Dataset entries
..............................
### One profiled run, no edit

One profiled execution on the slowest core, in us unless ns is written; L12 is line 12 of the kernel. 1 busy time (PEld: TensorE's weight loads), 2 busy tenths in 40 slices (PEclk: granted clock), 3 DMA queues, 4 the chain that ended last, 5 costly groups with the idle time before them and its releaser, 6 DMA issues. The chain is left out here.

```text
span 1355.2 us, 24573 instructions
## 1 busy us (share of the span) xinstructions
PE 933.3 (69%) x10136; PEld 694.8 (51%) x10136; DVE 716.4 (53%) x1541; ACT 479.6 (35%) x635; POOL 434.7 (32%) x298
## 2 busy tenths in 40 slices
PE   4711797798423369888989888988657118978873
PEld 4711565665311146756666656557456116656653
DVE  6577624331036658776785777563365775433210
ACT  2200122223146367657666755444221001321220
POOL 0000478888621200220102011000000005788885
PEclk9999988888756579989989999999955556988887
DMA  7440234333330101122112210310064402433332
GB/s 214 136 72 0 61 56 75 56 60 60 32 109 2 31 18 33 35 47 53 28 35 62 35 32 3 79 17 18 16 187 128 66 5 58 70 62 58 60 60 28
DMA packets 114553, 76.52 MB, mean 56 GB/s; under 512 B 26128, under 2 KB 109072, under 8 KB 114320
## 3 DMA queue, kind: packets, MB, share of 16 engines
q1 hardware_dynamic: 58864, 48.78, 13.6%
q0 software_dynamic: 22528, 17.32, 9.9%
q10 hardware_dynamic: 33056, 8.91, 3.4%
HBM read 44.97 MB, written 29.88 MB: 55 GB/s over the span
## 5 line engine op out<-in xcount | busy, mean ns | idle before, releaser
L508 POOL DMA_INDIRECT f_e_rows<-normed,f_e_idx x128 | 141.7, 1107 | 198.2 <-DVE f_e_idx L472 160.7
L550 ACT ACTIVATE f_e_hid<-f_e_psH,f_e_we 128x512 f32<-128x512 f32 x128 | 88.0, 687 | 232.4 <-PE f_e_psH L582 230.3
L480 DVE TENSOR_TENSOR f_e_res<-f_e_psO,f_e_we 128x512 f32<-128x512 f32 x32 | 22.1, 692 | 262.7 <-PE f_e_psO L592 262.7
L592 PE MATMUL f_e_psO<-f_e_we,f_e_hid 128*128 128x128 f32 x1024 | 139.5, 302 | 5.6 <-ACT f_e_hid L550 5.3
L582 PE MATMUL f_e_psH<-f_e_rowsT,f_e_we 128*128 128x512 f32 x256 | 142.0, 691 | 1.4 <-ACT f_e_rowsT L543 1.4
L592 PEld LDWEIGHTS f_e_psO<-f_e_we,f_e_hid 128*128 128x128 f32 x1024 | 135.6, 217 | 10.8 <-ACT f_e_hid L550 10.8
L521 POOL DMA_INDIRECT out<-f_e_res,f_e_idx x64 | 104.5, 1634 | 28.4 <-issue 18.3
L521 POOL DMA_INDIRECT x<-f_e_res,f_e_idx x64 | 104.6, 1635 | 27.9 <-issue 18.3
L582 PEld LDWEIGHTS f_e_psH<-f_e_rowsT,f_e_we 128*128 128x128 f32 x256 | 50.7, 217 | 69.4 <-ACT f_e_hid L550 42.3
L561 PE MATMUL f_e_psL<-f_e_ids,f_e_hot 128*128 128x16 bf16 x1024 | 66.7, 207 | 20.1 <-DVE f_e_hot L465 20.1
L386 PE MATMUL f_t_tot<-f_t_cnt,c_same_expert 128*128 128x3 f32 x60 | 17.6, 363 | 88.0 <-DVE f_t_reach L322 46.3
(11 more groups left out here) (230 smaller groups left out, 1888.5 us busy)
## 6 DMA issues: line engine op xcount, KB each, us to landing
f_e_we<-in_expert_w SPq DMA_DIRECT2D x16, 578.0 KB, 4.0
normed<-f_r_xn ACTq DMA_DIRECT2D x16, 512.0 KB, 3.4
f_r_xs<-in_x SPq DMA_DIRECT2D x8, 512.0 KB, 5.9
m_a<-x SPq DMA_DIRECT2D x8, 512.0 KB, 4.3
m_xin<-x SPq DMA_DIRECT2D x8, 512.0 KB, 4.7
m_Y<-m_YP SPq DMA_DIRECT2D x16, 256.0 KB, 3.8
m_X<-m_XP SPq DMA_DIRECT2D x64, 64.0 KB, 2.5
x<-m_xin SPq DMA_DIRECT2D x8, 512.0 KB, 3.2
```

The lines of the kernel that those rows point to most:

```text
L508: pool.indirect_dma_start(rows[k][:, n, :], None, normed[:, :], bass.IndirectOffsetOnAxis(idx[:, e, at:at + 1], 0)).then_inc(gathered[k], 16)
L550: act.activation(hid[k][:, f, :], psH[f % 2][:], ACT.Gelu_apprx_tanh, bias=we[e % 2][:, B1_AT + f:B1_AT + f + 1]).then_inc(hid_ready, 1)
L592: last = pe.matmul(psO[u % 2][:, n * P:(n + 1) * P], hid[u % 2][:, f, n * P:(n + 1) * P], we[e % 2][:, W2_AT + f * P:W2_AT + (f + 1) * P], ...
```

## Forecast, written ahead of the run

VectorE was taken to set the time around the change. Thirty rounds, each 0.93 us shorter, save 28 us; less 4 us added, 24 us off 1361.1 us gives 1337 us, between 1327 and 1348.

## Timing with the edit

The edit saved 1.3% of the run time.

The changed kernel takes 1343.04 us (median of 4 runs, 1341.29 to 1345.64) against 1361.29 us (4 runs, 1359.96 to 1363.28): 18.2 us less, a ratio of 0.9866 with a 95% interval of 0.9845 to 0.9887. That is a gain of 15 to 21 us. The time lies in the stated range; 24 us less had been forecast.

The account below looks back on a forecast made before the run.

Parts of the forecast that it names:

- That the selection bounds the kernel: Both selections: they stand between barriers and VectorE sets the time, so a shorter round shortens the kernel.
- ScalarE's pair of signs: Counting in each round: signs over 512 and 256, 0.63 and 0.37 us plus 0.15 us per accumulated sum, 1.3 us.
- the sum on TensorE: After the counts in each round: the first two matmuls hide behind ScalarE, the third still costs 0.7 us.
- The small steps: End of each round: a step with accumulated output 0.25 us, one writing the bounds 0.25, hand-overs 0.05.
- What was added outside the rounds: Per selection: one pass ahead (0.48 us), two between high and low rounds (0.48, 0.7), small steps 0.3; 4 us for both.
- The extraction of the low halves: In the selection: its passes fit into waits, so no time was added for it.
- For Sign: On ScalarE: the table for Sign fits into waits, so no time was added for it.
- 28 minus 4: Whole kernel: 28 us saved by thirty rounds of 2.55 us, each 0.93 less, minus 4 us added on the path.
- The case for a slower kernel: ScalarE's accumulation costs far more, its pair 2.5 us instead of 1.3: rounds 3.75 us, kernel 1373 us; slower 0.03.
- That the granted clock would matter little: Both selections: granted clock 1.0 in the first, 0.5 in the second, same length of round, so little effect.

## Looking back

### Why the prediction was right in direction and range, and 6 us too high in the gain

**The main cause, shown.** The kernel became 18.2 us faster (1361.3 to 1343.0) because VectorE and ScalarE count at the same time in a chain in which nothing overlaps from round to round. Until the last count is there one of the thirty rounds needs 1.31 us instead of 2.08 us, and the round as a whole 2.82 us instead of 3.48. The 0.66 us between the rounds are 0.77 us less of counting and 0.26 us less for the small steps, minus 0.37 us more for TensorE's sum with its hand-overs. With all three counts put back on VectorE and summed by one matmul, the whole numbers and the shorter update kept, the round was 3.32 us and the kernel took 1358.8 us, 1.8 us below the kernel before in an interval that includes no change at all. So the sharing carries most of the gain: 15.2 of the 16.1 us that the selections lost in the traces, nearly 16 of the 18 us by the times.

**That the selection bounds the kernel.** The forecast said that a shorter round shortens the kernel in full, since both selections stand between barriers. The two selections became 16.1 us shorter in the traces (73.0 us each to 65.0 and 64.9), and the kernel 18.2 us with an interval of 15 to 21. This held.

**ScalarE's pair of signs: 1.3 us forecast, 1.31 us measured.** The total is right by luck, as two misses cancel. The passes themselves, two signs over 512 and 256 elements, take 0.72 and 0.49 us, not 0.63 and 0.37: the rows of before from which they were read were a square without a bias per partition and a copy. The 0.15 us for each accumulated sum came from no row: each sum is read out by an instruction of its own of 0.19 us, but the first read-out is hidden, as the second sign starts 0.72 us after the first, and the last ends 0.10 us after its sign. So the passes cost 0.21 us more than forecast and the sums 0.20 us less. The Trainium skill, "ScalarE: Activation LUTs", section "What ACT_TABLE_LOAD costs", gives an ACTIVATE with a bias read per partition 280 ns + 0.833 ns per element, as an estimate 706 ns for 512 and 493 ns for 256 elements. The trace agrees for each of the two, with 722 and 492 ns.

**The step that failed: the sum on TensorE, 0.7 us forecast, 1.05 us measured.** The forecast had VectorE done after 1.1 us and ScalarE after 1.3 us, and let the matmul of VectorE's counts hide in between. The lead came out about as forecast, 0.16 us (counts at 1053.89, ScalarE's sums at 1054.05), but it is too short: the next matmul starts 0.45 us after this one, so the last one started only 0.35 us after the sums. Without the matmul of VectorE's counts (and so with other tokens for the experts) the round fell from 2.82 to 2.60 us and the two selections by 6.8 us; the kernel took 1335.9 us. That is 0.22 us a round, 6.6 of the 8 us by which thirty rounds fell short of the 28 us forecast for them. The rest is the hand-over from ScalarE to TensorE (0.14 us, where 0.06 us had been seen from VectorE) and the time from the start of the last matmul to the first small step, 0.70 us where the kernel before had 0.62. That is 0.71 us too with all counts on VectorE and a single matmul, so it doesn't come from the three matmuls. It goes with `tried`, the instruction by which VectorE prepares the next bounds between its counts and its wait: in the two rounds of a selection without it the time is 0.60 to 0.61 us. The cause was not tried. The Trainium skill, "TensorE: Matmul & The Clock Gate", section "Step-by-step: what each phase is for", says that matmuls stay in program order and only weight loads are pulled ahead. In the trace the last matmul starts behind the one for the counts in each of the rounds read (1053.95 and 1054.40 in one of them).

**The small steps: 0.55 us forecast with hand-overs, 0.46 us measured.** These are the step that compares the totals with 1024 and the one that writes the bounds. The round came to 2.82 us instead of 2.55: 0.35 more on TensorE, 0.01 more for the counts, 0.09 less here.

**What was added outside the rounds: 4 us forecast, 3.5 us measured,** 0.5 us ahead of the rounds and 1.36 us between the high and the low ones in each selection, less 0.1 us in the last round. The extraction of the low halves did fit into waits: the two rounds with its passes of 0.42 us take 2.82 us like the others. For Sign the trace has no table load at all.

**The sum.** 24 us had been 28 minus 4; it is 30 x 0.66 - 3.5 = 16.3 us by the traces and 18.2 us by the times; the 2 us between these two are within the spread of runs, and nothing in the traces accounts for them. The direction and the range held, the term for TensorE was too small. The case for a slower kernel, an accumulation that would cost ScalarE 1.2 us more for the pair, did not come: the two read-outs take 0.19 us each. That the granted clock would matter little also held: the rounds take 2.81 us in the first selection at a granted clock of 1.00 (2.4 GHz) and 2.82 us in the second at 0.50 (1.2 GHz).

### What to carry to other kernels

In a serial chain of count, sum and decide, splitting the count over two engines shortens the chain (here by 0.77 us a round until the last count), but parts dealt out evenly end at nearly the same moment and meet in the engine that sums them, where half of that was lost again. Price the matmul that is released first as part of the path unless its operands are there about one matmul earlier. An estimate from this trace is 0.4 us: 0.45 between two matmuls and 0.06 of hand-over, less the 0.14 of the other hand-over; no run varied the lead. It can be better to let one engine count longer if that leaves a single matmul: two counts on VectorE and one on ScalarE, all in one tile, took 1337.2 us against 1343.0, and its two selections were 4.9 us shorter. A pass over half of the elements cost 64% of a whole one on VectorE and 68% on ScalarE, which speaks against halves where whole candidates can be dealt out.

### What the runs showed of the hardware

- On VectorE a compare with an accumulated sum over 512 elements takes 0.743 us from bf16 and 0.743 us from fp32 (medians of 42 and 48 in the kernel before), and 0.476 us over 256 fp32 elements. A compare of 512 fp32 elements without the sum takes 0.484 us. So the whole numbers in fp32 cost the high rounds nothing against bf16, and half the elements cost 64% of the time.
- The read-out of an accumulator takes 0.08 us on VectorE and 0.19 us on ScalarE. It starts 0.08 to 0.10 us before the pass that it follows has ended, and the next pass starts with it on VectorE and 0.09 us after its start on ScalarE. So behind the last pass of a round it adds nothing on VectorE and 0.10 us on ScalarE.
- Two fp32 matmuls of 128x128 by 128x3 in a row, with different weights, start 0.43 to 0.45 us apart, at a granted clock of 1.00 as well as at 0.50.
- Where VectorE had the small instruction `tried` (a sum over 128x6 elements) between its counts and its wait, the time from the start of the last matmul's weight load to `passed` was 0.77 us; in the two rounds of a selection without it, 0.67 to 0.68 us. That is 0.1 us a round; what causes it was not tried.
..............................
## [TASK INSTRUCTIONS]
Could you tally the lines in the data that contain the string "slices" and answer with the number alone?

## [EXERCISE RESULT]
2